Больше о комсомольской ячейке в Елунино разговоров не было. До весны. И вдруг по селу разнеслась весть: на сборке скликается митинг молодежи, приехал, мол, какой-то важный чин из уезда и будет говорить.
Это было как раз на той неделе, когда сгорела усадьба Захара Лыкова, а в памяти еще были свежи два страшных и загадочных убийства — секретаря партячейки и первого председателя сельсовета. Поэтому молодежь не очень-то охотно собиралась на митинг. Родители многим просто запретили идти на сборню. Говорили: ему-то, мол, что, энтому из уезда, покалякает себе на потеху и уберется восвояси. А мы тута расхлебывайся за него.
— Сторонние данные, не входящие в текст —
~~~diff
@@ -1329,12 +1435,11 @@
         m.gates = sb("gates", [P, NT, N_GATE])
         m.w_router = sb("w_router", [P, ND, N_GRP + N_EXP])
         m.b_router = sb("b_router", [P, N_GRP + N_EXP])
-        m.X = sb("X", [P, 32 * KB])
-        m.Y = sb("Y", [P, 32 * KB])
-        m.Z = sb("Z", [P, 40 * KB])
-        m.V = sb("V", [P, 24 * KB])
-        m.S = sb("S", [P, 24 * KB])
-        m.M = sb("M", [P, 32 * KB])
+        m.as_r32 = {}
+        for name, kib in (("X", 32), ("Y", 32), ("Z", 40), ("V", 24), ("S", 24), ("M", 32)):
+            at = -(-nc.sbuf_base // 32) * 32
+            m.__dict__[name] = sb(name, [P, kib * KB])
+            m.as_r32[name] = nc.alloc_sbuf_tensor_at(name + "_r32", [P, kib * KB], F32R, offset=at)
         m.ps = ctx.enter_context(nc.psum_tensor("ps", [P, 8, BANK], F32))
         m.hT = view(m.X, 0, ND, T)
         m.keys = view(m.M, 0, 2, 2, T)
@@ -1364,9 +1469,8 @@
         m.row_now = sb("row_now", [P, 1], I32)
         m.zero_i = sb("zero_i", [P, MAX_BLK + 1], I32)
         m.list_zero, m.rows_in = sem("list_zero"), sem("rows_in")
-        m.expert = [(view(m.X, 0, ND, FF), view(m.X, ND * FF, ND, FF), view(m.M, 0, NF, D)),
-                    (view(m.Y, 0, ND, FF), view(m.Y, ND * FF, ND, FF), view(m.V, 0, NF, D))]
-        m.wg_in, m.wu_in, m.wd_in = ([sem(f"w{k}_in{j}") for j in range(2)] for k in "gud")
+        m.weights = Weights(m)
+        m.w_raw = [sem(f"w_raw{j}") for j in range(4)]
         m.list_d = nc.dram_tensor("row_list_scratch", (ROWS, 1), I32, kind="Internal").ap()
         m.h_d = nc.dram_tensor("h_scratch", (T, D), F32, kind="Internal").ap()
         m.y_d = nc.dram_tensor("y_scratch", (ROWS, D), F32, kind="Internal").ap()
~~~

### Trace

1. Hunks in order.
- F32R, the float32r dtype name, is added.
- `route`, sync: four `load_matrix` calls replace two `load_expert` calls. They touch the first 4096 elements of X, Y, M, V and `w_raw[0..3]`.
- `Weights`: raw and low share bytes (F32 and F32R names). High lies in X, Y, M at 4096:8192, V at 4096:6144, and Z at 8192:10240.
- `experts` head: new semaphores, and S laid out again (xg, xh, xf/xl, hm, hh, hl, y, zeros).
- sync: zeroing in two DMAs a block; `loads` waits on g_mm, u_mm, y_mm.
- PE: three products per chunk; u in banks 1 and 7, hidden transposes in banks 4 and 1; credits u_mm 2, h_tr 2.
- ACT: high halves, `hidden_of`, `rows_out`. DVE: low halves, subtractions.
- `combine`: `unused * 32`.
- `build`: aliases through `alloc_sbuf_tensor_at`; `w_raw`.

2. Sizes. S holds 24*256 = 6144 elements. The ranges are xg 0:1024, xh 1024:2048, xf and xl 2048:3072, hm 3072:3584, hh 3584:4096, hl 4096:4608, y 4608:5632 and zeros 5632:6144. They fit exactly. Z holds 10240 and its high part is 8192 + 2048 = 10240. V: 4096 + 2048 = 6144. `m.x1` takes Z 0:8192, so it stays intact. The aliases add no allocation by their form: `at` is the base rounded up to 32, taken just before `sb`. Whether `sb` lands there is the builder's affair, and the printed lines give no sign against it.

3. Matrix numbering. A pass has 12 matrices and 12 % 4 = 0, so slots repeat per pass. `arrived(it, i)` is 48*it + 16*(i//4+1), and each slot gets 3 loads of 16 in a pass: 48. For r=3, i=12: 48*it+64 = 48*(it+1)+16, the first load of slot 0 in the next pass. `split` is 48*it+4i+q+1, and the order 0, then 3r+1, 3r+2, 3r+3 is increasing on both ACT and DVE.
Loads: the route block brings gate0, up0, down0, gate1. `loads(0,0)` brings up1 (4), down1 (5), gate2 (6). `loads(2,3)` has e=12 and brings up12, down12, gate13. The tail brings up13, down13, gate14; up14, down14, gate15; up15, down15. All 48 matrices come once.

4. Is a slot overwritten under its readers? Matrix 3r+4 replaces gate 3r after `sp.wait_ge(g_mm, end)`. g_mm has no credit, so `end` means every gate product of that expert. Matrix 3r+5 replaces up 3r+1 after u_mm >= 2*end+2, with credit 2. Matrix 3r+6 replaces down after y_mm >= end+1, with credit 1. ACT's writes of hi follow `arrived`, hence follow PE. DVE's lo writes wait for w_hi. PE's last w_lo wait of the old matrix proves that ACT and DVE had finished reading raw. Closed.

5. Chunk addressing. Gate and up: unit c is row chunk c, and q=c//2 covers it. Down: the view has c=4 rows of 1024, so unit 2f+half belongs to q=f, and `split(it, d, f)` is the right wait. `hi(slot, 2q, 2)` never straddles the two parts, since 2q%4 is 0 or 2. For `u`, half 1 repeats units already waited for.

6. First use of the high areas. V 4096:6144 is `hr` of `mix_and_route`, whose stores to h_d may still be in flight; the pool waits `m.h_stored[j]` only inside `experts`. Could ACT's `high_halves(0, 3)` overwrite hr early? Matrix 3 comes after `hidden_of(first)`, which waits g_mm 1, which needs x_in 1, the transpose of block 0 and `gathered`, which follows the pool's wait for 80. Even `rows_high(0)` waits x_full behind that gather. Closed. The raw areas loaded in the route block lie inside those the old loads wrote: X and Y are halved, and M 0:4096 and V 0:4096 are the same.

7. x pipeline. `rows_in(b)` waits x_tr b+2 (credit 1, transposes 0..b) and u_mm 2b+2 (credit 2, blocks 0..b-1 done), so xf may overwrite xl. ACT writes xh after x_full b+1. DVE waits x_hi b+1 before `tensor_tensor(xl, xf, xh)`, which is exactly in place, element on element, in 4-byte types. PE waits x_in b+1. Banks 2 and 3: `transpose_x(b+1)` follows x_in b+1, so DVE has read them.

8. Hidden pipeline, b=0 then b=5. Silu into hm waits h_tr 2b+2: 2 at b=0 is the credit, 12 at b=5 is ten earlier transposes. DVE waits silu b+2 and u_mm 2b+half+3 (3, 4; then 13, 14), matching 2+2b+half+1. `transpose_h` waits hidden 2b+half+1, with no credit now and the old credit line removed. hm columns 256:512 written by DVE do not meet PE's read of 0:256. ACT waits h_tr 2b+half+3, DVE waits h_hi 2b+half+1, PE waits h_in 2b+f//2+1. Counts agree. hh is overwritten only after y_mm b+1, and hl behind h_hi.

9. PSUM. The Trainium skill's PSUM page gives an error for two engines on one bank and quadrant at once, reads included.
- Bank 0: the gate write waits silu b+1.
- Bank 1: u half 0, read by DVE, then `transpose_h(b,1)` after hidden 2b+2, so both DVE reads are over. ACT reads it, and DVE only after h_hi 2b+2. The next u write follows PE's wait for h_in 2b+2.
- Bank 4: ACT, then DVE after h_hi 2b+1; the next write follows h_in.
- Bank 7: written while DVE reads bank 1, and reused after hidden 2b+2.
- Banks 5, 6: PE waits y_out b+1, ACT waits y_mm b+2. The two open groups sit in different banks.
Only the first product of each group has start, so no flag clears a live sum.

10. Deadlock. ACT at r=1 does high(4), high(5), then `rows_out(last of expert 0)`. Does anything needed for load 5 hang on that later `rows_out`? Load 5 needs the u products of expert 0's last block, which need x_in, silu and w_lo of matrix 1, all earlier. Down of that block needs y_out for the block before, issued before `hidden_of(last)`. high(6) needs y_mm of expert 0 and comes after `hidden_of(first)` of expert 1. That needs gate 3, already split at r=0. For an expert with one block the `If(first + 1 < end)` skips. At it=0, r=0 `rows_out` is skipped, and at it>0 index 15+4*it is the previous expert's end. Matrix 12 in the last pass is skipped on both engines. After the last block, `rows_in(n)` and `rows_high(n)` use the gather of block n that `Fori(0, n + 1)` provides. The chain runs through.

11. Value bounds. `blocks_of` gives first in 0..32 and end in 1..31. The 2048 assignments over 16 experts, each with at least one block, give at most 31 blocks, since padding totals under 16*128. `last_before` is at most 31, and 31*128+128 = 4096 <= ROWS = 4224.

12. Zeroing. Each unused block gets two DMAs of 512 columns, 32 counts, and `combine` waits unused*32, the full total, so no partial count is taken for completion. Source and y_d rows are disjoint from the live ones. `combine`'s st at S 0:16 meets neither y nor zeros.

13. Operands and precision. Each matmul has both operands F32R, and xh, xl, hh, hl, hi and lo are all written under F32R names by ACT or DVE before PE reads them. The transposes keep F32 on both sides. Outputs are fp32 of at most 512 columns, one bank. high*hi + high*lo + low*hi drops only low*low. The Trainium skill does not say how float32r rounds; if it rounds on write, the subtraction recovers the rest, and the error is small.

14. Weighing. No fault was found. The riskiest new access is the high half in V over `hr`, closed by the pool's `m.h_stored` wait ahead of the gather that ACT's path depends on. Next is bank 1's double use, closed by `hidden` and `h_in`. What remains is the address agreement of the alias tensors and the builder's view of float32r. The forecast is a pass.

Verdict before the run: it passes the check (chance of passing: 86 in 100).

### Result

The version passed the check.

Леньке очень хотелось пойти на сборню. Он еще ни разу не бывал на митингах и совсем не знал, что это такое. Торопливо управившись со своими делами по хозяйству, он дважды выбегал на улицу, но никак не мог решиться уйти со двора. Постоит, постоит и вернется обратно. Заковряжиха посматривала на него подозрительно:
— Ты чего мечешься? Ежели на митинг задумал — гляди! Шкуру спущу. Еще энтого не хватало, чтобы по всяким бесовским сборищам шалался.
— Не-е,— уныло протянул Ленька, присаживаясь на рассохшуюся кадку.— Я так...— А сам подумал: «Пойду!»